WHAT YOU HAVE TO DO:
Set out exactly, line by line, the stretch of data below that begins at the line containing "of by image." and ends at the line containing "2. Constants. Offsets", with both ends kept.

──────── DATA IN THIS EXERCISE

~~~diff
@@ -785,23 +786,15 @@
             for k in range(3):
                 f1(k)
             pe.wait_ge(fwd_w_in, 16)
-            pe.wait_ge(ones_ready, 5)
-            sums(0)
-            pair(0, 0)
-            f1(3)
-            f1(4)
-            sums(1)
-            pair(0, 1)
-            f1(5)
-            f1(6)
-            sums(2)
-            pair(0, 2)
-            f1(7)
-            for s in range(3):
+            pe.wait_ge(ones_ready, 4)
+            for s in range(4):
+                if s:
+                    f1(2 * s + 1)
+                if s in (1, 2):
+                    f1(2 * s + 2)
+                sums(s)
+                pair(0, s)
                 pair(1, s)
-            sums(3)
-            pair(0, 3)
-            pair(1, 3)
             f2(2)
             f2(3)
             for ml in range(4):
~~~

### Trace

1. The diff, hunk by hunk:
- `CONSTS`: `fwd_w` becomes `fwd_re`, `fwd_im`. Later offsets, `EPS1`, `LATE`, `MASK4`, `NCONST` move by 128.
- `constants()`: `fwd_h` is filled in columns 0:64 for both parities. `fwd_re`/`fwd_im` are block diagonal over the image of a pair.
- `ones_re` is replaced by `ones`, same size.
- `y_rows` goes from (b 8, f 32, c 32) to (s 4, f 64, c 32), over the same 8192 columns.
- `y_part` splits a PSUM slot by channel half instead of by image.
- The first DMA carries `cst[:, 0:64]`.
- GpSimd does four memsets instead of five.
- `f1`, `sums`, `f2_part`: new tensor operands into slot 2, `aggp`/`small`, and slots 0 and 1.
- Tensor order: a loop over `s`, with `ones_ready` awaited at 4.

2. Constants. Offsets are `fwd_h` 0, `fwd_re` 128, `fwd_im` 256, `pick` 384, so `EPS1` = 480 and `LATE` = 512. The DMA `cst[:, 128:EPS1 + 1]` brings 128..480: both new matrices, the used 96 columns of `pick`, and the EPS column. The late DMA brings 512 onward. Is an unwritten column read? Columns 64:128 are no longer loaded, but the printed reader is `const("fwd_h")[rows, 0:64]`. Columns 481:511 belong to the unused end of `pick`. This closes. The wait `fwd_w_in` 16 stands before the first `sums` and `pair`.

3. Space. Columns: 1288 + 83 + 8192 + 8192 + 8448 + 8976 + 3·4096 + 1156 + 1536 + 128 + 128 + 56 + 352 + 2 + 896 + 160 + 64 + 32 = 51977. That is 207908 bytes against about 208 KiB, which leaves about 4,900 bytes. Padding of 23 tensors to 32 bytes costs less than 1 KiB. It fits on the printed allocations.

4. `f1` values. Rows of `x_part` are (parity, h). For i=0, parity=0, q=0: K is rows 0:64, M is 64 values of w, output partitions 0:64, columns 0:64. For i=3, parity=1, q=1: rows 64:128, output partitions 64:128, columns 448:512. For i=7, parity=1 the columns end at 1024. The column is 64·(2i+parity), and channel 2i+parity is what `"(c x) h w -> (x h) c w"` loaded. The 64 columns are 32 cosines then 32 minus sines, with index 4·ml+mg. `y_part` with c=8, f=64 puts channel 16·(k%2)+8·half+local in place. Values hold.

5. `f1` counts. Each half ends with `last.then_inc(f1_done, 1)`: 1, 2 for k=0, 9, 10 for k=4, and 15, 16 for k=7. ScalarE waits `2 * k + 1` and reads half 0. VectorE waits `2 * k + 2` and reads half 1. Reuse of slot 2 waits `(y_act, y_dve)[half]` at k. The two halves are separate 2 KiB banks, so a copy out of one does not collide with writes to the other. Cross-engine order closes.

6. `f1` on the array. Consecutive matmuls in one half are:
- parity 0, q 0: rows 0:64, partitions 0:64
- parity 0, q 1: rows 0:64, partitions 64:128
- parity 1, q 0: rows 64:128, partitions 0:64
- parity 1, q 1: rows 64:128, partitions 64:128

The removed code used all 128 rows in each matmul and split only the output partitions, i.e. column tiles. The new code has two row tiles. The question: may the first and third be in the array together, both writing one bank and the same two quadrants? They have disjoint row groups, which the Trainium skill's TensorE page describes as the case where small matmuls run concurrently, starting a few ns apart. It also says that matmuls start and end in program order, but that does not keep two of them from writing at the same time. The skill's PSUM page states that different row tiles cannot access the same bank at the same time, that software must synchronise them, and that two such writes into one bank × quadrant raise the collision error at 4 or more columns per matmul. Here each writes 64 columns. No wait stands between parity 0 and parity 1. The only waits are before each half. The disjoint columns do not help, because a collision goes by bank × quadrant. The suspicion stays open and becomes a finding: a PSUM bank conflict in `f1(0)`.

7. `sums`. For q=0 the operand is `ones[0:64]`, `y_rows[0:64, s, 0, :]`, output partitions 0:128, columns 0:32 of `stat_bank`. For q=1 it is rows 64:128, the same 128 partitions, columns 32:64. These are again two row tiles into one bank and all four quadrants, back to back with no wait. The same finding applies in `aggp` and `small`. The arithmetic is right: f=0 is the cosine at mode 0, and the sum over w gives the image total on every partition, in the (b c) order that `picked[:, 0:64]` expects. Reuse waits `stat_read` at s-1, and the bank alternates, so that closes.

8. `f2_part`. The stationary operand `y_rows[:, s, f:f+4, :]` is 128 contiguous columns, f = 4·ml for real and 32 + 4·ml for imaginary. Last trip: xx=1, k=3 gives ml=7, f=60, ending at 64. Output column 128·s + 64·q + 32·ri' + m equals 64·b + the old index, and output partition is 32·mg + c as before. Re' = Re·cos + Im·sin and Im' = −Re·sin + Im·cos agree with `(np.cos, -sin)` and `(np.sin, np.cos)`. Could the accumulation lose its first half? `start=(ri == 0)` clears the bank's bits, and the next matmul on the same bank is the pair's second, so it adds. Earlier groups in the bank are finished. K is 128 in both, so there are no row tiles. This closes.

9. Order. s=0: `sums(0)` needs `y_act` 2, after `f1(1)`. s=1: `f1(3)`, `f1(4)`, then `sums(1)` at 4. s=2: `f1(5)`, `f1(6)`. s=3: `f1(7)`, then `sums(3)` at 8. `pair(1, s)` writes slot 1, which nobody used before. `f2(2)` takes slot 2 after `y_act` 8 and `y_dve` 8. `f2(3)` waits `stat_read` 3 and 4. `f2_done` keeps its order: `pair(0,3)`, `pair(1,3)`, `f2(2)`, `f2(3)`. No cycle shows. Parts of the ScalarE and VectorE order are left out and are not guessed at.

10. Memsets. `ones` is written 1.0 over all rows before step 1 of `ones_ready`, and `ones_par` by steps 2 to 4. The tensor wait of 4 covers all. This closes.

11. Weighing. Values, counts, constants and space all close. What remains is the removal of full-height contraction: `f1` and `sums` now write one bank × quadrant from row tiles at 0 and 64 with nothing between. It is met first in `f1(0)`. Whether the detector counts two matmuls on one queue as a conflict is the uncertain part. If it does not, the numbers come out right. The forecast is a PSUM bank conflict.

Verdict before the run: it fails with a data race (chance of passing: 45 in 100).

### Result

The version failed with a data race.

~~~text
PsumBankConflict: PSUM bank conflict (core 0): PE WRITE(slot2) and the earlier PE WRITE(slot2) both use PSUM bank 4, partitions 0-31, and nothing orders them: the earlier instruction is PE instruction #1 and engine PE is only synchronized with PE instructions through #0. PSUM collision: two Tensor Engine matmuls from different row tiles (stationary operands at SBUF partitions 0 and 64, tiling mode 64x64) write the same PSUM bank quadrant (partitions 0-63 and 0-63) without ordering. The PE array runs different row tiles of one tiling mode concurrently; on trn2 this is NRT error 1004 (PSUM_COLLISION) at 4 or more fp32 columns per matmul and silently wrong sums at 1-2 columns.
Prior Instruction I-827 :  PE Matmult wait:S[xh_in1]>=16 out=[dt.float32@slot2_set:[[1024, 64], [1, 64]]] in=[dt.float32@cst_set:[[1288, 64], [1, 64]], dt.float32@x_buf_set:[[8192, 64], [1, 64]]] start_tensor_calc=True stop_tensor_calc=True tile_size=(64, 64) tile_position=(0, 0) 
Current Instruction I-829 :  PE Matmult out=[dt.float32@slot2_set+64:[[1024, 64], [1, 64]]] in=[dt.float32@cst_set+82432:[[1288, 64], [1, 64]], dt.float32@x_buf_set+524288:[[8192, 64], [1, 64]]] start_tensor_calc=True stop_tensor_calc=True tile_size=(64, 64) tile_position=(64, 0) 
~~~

────────────────

ANSWER SECTION:
- `y_part` splits a PSUM slot by channel half instead of by image.
- The first DMA carries `cst[:, 0:64]`.
- GpSimd does four memsets instead of five.
- `f1`, `sums`, `f2_part`: new tensor operands into slot 2, `aggp`/`small`, and slots 0 and 1.
- Tensor order: a loop over `s`, with `ones_ready` awaited at 4.

2. Constants. Offsets are `fwd_h` 0, `fwd_re` 128, `fwd_im` 256, `pick` 384, so `EPS1` = 480 and `LATE` = 512. The DMA `cst[:, 128:EPS1 + 1]` brings 128..480: both new matrices, the used 96 columns of `pick`, and the EPS column. The late DMA brings 512 onward. Is an unwritten column read? Columns 64:128 are no longer loaded, but the printed reader is `const("fwd_h")[rows, 0:64]`. Columns 481:511 belong to the unused end of `pick`. This closes. The wait `fwd_w_in` 16 stands before the first `sums` and `pair`.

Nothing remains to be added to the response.